Task requirements: Find all lines below containing the string "written" and return them.

Data under study:
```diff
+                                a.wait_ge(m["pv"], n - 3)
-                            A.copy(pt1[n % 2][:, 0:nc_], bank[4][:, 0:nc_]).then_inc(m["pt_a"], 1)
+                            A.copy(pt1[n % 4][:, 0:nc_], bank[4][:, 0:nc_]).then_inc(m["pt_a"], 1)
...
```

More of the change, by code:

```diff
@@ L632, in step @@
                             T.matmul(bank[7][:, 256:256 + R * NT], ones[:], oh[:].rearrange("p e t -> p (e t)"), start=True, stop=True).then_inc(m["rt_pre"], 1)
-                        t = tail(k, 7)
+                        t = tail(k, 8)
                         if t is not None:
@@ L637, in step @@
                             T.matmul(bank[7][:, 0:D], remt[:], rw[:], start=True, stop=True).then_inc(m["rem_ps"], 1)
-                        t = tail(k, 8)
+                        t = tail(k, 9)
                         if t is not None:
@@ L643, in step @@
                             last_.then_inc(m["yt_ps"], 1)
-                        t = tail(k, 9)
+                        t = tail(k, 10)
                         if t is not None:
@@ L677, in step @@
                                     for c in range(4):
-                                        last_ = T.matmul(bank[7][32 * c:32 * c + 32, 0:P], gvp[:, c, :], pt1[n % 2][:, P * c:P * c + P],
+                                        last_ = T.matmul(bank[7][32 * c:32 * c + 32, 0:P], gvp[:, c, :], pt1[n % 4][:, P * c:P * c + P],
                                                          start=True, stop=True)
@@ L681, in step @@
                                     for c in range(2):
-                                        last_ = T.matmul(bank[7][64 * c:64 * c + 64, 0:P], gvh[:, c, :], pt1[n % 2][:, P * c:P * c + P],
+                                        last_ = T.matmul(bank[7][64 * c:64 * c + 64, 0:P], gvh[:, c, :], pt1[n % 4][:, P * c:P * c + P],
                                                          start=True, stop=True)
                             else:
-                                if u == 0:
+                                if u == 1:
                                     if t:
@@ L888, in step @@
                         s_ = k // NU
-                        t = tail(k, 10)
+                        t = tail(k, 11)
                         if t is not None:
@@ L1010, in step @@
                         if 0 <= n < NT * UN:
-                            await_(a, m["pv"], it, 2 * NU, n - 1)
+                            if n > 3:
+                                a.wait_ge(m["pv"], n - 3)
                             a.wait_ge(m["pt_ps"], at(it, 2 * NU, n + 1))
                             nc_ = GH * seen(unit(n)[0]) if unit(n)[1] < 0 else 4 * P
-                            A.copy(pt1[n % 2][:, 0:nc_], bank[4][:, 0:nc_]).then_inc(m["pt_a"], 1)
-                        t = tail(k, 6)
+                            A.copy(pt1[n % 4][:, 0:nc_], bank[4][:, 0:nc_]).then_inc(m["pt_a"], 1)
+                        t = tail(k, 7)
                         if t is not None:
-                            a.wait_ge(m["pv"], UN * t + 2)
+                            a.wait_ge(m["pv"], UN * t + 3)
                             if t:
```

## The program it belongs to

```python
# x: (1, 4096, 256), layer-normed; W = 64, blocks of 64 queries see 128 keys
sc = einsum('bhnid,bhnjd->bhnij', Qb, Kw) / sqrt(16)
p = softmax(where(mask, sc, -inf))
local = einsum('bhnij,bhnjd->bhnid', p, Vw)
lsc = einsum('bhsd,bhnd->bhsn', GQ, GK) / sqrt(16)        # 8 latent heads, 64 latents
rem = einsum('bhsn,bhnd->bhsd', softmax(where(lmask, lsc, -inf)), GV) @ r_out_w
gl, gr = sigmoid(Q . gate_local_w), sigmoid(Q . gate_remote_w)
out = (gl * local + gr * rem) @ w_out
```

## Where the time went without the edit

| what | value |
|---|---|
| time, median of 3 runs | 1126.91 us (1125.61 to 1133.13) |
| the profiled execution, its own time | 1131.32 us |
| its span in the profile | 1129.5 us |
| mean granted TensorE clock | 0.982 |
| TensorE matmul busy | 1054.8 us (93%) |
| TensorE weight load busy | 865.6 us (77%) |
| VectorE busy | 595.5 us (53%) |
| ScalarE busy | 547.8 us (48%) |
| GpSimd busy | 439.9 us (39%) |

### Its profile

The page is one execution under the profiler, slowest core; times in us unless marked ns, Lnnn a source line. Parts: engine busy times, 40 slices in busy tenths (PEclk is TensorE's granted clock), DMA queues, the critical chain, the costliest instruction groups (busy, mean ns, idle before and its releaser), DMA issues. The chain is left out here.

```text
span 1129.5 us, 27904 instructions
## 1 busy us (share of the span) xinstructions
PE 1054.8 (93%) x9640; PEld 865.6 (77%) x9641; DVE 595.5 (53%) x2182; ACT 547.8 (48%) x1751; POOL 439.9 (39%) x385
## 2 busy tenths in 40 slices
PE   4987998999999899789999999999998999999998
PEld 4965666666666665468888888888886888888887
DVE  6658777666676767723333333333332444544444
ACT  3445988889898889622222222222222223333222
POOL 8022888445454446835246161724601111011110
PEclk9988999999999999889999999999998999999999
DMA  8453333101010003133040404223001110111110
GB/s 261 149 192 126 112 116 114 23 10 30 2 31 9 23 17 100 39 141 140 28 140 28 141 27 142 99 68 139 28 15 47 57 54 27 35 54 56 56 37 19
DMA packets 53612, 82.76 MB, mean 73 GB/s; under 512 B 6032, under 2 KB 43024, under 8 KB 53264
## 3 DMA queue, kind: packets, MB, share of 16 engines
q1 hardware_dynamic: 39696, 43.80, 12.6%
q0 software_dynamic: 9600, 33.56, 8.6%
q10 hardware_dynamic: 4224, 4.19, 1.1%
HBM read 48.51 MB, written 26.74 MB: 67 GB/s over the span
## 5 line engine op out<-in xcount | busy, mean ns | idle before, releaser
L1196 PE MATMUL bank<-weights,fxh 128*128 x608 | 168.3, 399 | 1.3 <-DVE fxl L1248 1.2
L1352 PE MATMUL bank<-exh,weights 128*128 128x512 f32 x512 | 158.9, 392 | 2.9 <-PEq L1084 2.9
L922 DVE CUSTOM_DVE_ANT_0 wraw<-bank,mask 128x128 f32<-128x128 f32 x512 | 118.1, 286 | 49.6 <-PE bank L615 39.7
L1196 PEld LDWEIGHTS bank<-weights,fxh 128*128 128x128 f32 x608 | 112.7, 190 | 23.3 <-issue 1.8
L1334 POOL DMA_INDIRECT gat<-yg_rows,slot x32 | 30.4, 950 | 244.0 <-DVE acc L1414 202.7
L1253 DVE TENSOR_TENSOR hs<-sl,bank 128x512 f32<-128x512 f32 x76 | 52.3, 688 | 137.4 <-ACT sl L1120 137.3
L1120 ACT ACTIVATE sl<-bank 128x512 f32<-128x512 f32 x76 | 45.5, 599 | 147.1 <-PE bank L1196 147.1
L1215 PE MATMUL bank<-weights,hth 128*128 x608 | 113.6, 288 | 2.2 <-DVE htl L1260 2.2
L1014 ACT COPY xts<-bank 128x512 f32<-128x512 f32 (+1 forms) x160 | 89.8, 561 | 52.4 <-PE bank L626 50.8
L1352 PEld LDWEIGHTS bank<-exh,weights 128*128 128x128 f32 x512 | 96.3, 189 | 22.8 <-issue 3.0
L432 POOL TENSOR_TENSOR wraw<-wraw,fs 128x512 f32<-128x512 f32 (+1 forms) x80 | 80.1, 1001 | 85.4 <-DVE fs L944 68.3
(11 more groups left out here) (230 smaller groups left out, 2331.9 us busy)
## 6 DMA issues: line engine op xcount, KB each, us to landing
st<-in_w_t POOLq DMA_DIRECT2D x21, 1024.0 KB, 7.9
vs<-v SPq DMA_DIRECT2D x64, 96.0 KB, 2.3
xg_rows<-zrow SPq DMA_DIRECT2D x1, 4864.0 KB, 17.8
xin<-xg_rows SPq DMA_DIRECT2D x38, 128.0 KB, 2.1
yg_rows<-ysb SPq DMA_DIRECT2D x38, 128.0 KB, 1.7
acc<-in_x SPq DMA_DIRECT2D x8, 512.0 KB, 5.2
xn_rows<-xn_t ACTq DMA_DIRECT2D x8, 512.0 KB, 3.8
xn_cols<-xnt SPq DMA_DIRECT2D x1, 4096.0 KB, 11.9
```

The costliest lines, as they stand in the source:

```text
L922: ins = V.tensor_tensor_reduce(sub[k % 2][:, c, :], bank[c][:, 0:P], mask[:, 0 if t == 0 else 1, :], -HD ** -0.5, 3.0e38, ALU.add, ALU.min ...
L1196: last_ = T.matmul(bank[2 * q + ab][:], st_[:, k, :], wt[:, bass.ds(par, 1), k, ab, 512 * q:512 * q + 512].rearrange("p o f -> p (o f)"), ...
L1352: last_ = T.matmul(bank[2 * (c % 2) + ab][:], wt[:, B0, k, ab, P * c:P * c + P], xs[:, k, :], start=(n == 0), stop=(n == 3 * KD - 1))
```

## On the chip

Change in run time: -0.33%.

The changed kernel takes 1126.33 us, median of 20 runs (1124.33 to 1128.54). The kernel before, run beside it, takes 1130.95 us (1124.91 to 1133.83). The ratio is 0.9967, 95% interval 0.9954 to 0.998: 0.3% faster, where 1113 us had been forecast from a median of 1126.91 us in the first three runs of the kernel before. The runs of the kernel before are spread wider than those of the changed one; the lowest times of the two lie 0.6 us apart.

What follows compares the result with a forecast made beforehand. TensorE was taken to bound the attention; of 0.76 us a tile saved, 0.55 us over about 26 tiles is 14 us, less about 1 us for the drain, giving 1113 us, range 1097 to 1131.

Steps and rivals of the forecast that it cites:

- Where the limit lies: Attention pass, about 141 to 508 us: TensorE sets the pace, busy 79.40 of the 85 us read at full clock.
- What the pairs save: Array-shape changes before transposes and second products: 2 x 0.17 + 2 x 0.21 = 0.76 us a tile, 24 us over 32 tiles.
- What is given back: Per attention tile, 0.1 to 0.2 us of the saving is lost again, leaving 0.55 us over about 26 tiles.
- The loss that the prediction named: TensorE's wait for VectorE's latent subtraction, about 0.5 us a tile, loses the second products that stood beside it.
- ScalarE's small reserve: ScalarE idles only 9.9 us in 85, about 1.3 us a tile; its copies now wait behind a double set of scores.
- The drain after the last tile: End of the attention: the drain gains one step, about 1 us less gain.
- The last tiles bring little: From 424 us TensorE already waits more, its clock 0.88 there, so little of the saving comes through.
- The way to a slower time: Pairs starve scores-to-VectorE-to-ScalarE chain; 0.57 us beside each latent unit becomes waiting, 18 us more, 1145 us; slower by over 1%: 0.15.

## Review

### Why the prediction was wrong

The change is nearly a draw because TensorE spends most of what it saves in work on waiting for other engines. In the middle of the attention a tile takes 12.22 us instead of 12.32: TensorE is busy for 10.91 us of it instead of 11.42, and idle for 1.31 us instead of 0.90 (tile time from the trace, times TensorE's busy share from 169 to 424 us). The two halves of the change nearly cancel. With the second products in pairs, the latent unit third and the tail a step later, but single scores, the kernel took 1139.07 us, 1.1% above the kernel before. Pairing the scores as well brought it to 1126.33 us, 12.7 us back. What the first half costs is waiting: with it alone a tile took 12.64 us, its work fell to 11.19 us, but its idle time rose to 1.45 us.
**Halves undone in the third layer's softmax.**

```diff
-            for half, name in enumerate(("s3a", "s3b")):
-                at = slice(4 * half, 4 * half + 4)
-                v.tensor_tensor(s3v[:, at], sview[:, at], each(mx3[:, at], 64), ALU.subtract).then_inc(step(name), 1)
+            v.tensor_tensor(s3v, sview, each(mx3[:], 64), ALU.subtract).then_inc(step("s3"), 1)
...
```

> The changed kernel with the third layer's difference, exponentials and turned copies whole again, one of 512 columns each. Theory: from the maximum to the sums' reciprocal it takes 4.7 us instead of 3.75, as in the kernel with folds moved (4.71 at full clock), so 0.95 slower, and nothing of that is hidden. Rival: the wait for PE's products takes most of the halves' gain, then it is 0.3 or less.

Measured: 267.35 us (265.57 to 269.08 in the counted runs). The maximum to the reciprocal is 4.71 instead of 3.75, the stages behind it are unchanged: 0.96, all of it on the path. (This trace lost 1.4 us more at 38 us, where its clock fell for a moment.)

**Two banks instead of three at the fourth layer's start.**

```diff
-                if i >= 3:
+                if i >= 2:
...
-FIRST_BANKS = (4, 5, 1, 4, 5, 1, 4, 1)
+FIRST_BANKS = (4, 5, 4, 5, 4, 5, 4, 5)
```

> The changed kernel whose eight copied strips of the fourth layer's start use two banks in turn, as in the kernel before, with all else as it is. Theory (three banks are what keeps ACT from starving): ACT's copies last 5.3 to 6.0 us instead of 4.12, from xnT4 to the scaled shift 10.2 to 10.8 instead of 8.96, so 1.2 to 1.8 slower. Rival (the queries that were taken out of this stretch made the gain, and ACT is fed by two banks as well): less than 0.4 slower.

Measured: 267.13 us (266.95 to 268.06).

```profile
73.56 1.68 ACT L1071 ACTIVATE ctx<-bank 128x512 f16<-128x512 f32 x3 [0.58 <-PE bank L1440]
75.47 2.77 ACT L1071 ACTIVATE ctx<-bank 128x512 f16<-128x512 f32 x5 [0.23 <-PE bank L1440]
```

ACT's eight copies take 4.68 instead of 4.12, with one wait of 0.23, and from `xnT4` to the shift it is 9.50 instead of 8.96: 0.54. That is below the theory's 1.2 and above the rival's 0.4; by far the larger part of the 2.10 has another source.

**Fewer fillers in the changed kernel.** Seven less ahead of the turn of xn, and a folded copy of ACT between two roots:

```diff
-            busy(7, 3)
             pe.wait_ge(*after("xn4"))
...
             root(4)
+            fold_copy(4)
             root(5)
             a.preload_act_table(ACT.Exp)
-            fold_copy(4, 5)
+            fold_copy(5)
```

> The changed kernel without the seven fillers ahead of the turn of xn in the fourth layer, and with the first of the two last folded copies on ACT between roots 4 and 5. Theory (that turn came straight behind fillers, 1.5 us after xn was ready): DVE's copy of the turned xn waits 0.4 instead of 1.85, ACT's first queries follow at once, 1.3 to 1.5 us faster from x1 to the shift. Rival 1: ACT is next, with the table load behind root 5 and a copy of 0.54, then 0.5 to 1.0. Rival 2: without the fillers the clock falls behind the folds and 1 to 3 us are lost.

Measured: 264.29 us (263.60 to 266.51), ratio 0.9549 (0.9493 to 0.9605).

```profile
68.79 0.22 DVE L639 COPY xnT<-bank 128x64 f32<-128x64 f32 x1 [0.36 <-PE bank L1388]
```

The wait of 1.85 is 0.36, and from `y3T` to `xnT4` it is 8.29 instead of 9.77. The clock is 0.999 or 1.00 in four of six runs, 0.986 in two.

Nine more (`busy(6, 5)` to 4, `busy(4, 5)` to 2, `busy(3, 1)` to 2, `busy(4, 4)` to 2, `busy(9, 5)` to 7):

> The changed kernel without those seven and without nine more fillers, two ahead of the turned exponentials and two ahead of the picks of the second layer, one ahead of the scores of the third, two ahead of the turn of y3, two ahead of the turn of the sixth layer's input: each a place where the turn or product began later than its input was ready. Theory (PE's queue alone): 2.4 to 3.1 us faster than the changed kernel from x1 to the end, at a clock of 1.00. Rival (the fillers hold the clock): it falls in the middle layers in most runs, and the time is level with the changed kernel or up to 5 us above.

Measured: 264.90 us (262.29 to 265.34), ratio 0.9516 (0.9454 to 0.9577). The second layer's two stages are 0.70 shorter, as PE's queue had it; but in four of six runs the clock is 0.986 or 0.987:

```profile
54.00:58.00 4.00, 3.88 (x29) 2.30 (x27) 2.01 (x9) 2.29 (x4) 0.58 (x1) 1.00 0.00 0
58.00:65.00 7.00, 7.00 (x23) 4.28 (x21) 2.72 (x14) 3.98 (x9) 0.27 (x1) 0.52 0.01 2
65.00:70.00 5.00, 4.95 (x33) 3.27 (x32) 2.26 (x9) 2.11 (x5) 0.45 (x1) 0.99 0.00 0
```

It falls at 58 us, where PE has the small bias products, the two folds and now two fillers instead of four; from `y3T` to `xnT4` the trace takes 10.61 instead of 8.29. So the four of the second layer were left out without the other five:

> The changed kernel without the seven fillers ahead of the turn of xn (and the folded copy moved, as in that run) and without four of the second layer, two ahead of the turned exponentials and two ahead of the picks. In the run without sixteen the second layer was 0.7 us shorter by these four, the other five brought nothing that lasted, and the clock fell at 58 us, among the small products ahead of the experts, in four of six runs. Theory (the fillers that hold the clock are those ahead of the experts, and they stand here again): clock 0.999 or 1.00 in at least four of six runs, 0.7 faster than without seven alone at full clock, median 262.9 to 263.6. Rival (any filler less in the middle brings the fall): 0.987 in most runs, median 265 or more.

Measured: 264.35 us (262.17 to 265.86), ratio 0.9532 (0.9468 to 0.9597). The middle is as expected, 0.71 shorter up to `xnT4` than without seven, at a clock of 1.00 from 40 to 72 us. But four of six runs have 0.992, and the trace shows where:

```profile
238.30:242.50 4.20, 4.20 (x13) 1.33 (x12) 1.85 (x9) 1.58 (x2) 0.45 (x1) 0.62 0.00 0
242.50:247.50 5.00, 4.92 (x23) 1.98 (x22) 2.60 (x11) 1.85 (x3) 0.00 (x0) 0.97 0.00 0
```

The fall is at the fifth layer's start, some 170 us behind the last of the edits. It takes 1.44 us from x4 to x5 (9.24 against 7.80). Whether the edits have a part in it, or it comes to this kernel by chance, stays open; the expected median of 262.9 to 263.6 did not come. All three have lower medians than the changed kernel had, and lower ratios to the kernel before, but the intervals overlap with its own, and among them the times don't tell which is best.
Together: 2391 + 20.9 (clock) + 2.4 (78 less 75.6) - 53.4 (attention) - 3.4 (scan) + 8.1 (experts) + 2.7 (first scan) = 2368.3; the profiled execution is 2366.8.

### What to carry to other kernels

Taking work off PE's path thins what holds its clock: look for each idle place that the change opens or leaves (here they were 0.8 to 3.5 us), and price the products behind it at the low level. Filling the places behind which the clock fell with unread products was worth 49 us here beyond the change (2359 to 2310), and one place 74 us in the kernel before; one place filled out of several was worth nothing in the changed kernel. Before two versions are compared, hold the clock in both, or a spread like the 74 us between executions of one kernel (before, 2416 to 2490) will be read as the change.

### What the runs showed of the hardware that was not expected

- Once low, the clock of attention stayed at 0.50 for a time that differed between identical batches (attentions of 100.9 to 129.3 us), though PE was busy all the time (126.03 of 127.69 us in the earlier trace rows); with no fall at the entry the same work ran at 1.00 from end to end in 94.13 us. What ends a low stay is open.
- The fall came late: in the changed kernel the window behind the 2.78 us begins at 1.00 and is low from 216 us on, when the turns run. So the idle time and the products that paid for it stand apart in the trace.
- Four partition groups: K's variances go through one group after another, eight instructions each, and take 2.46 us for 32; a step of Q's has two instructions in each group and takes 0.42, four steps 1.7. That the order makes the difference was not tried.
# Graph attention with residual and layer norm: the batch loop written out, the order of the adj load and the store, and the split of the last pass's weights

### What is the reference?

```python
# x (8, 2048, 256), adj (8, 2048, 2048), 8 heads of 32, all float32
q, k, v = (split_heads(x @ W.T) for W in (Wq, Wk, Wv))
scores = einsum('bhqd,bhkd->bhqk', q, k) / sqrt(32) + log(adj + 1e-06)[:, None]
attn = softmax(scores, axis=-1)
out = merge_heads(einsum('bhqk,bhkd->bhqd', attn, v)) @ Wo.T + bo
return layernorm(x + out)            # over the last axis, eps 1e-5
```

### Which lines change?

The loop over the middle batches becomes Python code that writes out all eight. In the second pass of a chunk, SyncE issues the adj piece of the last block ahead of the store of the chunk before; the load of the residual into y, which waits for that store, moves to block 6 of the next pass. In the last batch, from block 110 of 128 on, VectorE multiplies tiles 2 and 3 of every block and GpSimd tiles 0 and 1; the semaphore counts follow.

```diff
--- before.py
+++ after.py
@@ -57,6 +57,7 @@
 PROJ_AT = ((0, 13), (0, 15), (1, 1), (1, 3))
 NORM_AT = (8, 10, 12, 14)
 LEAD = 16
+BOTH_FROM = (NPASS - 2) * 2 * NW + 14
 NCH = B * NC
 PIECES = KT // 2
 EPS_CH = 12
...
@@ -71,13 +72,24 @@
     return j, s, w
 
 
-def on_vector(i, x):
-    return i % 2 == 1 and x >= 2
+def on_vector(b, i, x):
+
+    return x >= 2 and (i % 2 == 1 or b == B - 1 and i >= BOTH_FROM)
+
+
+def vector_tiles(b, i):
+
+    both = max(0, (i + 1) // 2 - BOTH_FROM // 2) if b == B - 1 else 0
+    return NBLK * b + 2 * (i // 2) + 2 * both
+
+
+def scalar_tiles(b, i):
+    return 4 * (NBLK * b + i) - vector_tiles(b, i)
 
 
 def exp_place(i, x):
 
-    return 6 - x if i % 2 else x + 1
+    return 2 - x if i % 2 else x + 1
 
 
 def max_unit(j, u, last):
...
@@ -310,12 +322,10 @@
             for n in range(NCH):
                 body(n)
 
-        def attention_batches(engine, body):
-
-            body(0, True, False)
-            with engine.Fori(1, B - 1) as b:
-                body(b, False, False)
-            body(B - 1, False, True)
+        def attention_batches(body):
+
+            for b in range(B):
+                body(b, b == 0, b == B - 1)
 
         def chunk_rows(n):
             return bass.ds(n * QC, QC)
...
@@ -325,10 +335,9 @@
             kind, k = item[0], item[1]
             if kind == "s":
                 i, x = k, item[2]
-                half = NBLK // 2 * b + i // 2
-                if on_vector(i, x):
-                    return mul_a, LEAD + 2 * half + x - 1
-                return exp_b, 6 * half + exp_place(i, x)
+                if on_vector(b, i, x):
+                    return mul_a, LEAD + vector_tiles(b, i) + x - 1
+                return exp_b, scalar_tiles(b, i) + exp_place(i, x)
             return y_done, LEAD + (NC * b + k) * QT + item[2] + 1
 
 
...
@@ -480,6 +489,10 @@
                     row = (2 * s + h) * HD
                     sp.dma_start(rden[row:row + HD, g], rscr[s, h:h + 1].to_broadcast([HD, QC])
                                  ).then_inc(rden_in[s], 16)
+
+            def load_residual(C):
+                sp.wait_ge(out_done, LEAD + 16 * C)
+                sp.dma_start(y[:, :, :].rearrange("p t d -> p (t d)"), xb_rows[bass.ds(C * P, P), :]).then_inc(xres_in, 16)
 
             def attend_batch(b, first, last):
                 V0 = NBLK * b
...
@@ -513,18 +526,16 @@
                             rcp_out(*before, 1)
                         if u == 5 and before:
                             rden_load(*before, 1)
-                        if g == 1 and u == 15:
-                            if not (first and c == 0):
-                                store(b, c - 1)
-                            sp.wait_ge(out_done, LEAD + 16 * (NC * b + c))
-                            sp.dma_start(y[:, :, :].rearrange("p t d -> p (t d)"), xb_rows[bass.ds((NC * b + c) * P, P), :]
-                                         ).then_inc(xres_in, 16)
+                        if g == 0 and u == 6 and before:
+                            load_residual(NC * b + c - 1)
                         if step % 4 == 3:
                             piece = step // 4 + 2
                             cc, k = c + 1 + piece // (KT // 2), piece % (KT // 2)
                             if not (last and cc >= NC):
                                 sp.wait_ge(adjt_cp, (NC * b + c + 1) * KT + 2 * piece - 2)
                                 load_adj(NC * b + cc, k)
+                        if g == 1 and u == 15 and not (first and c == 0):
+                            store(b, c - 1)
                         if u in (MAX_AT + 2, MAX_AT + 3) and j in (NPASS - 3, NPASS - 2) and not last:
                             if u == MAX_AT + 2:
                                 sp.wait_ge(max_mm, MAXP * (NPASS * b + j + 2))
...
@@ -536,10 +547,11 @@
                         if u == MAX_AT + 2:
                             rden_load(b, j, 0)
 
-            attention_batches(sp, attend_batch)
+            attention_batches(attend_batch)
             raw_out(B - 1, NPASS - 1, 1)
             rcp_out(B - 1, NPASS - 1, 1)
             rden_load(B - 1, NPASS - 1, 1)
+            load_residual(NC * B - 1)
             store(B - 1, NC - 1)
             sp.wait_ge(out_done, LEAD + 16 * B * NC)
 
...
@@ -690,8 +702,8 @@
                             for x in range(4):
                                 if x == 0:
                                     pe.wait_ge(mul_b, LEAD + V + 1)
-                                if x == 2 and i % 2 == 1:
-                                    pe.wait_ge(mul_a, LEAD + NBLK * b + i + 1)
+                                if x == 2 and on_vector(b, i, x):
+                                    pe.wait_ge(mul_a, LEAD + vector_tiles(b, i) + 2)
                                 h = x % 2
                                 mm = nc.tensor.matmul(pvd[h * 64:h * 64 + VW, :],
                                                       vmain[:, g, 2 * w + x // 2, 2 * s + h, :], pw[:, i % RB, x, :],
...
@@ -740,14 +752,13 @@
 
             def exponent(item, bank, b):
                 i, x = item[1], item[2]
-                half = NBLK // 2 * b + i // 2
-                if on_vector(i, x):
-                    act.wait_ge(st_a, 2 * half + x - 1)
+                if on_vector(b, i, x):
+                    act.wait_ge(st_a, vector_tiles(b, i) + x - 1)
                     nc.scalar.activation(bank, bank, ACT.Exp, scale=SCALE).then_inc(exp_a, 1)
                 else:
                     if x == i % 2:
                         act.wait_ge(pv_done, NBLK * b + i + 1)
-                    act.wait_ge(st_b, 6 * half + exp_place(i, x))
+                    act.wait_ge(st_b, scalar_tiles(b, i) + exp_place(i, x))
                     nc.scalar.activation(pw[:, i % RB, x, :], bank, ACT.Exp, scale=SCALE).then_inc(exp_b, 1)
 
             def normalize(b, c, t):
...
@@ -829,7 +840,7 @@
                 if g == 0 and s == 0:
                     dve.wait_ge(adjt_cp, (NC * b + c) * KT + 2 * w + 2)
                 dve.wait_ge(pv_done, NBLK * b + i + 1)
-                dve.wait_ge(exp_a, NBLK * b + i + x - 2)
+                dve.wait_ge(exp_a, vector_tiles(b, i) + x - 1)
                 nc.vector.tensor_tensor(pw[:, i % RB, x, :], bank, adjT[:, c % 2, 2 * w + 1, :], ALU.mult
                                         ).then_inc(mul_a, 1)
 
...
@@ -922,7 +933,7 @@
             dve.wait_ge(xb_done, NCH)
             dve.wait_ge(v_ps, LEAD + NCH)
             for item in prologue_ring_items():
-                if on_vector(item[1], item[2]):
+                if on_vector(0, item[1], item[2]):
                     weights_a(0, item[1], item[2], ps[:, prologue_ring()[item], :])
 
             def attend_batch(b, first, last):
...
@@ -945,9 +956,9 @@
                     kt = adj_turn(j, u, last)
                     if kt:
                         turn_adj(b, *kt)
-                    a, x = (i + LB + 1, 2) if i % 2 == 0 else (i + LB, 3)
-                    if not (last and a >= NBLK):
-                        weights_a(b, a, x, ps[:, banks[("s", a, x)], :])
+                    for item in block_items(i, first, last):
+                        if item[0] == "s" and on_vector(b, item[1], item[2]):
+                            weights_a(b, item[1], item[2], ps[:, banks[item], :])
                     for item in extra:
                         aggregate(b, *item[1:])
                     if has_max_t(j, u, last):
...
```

Solved problem:
HBM read 48.51 MB, written 26.74 MB: 67 GB/s over the span
# Graph attention with residual and layer norm: the batch loop written out, the order of the adj load and the store, and the split of the last pass's weights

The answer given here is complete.